The lawsuit says ChatGPT “recites Times content verbatim.”
The New York Times is suing OpenAI and Microsoft for copyright infringement, claiming the two companies built their AI models by “copying and using millions” of the publication’s articles and now “directly compete” with its content as a result.
As outlined in the lawsuit, the Times alleges OpenAI and Microsoft’s large language models (LLMs), which power ChatGPT and Copilot, “can generate output that recites Times content verbatim, closely summarizes it, and mimics its expressive style.” This “undermine[s] and damage[s]” the Times’ relationship with readers, the outlet alleges, while also depriving it of “subscription, licensing, advertising, and affiliate revenue.”
The complaint also argues that these AI models “threaten high-quality journalism” by hurting the ability of news outlets to protect and monetize content. “Through Microsoft’s Bing Chat (recently rebranded as “Copilot”) and OpenAI’s ChatGPT, Defendants seek to free-ride on The Times’s massive investment in its journalism by using it to build substitutive products without permission or payment,” the lawsuit states.
The trained model includes vast swathes of copyrighted material. It's the rights holders who get to decide whether someone can use it.
Just because it makes it inconvenient or harder for someone to train an AI model does not justify wholesale stealing.
A lot of models are even trained on large numbers of pirated material like books downloaded from pirate sites etc. I guarantee you OpenAI and others didn't even buy a lot of the material they use to train the AI models on.

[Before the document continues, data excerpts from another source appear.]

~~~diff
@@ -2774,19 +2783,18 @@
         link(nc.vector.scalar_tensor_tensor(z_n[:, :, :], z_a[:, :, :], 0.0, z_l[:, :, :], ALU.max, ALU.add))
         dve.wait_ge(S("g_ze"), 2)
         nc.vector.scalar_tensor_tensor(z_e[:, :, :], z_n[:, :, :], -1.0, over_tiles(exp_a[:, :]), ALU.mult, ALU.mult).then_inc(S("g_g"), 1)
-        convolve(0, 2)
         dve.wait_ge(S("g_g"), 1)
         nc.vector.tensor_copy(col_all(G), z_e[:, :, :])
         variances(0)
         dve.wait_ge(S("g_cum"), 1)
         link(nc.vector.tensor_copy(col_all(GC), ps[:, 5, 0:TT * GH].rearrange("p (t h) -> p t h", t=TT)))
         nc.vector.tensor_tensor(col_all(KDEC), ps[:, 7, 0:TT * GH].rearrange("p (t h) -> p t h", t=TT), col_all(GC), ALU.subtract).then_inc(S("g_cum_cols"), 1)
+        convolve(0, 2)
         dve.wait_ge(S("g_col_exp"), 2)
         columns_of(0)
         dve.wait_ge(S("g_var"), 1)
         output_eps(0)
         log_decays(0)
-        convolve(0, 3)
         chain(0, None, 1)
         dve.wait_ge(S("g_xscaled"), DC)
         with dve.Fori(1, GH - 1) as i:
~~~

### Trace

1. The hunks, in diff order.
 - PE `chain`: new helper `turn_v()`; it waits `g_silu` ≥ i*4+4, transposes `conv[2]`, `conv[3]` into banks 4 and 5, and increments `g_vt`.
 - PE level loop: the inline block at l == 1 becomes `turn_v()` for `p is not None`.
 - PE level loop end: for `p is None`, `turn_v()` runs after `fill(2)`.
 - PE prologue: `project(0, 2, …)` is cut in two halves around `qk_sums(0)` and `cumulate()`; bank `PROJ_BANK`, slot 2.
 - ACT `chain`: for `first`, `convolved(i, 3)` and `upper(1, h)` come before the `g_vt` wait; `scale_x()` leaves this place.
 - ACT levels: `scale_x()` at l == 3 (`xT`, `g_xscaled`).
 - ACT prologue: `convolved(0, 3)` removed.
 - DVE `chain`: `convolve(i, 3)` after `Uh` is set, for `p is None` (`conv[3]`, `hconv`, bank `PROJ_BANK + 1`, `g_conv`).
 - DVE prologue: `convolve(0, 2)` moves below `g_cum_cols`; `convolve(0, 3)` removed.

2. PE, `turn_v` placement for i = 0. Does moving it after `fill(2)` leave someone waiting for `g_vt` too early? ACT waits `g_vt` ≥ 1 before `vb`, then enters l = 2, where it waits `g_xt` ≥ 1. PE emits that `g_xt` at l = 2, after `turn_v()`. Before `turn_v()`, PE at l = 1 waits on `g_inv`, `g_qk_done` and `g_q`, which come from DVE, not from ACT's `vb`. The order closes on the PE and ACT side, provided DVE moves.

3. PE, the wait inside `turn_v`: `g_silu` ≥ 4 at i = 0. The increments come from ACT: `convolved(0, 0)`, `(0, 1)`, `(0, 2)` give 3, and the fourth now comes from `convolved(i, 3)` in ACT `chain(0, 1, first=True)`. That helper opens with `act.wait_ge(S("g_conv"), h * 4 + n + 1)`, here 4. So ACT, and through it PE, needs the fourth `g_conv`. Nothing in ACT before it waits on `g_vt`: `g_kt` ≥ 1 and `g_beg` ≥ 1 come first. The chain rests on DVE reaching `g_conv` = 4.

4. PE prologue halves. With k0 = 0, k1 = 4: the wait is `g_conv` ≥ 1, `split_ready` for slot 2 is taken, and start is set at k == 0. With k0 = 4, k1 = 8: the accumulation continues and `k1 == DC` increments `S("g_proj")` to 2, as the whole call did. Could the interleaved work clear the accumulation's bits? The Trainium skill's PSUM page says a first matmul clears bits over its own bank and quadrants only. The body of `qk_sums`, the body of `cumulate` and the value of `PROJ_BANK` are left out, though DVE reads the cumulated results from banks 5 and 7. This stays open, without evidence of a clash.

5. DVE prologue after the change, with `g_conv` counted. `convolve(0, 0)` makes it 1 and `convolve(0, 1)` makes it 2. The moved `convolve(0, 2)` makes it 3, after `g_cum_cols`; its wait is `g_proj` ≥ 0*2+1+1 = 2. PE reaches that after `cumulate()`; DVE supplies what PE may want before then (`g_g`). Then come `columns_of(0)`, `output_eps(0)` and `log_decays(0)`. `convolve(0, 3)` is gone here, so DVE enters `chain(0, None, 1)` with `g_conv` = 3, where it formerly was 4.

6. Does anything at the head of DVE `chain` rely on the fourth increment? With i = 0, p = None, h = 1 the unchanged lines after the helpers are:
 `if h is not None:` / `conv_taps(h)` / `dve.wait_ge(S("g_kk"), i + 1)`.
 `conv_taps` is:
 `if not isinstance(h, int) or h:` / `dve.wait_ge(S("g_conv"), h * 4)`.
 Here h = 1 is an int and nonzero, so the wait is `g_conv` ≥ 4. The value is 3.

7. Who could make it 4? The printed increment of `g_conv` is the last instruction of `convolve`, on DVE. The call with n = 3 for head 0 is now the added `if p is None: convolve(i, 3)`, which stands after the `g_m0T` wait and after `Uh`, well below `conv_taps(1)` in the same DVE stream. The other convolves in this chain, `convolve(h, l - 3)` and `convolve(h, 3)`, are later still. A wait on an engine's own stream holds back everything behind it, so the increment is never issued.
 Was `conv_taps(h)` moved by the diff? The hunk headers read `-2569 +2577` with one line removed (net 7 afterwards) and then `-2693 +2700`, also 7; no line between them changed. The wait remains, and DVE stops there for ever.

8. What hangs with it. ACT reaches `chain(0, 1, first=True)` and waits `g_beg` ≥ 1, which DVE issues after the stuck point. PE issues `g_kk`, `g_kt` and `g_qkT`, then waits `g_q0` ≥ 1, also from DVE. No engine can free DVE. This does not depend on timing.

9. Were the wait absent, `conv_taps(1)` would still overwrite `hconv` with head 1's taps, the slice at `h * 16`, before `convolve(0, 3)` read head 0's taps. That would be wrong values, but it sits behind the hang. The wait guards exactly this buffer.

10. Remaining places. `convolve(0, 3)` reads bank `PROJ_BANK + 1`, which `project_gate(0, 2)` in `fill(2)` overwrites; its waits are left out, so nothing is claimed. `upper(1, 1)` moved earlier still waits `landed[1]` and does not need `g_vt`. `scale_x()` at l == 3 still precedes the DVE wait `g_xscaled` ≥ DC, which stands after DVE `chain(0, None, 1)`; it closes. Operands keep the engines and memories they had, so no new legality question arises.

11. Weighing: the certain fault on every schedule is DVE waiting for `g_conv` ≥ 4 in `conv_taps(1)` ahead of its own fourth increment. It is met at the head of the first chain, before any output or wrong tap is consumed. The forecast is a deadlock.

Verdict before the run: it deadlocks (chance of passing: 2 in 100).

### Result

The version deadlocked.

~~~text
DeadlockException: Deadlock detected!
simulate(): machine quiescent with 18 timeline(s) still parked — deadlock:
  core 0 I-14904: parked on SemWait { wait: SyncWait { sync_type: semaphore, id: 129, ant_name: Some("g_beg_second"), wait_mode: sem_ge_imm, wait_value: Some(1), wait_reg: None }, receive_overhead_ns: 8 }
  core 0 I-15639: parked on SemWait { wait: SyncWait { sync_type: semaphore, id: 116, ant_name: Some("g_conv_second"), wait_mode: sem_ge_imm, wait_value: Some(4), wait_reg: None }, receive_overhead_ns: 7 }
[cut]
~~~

I guarantee you OpenAI and others didn't even buy a lot of the material they use to train the AI models on.
My hunch is that if they did actually buy or properly license that material, they would have been bankrupt before the first version of ChatGPT came online. And if that's true, then OpenAI owes it's entire existence to it's piracy.
No it doesn't, the training data isn't inside the LLM.

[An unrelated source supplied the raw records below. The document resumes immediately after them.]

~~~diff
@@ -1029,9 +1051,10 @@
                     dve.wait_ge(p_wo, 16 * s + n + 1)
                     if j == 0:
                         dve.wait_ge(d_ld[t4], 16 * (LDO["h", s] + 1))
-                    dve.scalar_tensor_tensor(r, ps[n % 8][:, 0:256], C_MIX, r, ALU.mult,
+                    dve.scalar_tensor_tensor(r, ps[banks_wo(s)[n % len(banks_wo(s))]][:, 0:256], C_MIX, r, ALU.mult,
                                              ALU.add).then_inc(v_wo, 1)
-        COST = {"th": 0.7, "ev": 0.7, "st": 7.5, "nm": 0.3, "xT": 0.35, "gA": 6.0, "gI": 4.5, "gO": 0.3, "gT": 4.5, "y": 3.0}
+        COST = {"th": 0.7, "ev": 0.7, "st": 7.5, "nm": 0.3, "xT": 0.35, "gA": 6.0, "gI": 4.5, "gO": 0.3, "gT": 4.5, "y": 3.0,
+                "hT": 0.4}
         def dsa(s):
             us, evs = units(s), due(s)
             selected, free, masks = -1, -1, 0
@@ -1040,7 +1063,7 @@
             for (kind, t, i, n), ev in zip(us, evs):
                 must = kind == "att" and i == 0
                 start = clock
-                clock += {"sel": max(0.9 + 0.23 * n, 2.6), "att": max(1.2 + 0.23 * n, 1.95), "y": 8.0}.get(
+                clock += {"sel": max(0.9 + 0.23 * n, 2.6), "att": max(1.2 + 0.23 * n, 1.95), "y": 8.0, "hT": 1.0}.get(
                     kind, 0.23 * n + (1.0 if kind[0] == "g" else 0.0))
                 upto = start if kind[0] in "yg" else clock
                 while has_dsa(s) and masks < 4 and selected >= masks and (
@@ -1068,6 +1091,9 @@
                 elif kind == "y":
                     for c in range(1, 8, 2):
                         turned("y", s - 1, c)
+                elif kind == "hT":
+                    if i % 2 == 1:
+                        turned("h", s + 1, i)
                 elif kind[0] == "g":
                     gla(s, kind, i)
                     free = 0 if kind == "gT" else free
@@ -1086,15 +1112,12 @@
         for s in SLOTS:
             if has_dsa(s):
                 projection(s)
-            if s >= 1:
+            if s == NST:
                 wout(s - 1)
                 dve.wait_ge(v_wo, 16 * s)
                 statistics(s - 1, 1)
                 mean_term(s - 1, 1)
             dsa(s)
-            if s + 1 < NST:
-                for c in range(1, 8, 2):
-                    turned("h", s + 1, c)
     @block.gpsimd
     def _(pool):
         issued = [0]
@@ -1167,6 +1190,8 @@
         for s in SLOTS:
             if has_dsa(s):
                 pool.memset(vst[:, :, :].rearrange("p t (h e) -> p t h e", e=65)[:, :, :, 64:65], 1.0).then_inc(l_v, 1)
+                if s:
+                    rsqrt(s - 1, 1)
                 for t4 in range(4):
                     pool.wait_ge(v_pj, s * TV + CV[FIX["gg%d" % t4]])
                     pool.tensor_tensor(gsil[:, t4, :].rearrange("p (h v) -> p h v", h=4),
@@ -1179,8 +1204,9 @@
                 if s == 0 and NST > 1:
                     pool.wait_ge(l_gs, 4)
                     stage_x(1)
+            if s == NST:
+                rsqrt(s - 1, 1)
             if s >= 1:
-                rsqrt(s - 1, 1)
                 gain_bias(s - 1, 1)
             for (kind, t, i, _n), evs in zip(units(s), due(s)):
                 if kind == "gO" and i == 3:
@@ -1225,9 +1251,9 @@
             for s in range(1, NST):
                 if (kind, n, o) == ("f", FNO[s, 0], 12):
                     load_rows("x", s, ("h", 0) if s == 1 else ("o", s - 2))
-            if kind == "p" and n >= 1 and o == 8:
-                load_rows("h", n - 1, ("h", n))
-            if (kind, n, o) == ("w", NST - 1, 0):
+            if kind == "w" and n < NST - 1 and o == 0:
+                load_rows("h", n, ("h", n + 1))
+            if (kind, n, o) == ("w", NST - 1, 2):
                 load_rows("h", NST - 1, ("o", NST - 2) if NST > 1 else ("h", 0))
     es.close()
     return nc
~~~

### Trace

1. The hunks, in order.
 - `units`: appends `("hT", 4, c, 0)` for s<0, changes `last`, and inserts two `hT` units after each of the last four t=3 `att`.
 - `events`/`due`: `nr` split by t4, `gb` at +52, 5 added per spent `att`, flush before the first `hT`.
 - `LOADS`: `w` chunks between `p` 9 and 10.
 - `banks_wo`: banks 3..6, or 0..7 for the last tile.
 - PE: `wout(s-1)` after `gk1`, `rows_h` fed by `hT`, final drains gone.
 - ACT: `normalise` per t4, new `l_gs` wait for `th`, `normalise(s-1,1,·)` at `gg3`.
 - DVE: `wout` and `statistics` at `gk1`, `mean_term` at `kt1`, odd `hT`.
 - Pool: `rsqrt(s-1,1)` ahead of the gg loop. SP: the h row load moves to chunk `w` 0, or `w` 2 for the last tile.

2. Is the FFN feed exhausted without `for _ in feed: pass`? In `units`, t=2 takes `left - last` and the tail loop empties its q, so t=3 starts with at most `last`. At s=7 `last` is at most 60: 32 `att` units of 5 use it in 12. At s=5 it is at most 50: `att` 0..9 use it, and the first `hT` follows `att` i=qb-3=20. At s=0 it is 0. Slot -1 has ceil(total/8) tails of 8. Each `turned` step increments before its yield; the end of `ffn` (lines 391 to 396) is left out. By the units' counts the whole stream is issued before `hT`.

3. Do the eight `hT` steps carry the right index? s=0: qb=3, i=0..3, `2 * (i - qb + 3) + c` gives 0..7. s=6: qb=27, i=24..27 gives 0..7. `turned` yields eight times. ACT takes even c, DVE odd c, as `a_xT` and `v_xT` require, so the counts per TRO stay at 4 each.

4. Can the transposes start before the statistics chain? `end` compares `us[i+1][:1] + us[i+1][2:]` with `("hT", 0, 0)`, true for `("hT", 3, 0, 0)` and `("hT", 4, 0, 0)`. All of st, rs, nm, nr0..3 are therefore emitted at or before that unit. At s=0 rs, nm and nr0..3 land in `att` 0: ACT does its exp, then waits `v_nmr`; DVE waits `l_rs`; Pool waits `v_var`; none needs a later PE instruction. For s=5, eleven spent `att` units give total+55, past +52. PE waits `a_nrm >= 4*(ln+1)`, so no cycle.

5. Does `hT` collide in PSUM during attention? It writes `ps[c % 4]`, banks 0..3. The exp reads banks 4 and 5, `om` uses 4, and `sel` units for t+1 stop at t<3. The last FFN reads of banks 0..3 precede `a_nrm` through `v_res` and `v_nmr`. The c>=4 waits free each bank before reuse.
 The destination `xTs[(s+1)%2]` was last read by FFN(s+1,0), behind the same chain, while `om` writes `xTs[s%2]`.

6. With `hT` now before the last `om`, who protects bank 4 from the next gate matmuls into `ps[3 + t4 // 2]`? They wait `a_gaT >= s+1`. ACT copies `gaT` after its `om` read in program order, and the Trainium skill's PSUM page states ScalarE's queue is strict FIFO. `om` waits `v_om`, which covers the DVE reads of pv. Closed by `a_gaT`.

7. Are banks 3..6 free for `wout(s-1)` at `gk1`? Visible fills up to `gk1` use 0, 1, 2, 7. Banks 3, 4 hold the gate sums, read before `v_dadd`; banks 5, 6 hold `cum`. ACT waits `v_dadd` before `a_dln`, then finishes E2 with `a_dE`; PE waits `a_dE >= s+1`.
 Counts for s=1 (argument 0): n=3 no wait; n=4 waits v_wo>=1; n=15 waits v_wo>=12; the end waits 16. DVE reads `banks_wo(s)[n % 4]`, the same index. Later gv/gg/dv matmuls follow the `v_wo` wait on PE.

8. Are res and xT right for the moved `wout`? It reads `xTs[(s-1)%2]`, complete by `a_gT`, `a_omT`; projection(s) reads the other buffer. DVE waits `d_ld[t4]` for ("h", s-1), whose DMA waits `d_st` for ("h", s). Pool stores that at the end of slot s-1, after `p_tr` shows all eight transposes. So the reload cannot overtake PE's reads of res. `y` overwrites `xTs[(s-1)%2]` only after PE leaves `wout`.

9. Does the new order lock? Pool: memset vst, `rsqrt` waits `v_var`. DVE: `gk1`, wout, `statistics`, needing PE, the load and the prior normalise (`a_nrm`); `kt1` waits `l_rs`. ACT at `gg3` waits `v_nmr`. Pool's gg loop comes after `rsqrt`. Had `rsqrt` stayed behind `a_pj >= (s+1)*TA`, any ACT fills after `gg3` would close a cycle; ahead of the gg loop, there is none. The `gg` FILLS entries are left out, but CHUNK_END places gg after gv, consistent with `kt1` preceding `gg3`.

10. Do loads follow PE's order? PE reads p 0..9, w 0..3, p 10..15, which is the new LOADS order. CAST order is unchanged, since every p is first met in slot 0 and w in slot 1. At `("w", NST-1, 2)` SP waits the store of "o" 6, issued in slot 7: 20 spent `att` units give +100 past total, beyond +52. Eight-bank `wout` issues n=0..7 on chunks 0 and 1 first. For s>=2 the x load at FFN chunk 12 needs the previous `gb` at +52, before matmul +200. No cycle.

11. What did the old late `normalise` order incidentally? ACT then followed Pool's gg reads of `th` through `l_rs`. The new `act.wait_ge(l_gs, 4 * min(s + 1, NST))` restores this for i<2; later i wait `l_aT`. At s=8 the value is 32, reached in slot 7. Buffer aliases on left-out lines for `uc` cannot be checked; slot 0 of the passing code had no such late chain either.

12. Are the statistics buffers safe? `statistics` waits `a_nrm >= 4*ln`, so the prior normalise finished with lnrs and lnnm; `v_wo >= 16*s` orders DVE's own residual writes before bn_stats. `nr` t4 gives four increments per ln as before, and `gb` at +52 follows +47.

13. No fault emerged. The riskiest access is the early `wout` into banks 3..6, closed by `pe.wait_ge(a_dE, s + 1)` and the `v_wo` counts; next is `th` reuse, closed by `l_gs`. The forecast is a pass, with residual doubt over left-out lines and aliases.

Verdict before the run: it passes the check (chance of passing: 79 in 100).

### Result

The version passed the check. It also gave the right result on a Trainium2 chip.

So firstly, even if those claims are true, you sue the wrong business, you would need to sue the training data maker. They however are usually protected by laws for science, because they are "non profit research"
Therefore this is completely ridiculous.
Btw, A the copyright part is only a thing if its a significant portion of the thing... Wich it clearly isn't in this case (its below 1% of it) making it even more ridiculous.
Also, if you can get the information on the internet, you are again suing the wrong place, you should be after the provider, not the automatic data grabbing system... As they can and will argue that they cant control what their algorithm crawler takes. There is a way to mark content as "dont use" for Mashines, but most people don't do that and will lose in court because they don't understand it...
Lastly, the training wouldn't be harder, the problem is the gathering of data. You can't manually look through all of it and its idiotic to think that its reasonable to demand such a thing.
To be fair some of the chat bots are effectively just that. They have "scrapped" their data models and outputing it in a way that seems like you are having a conversation with the "bot".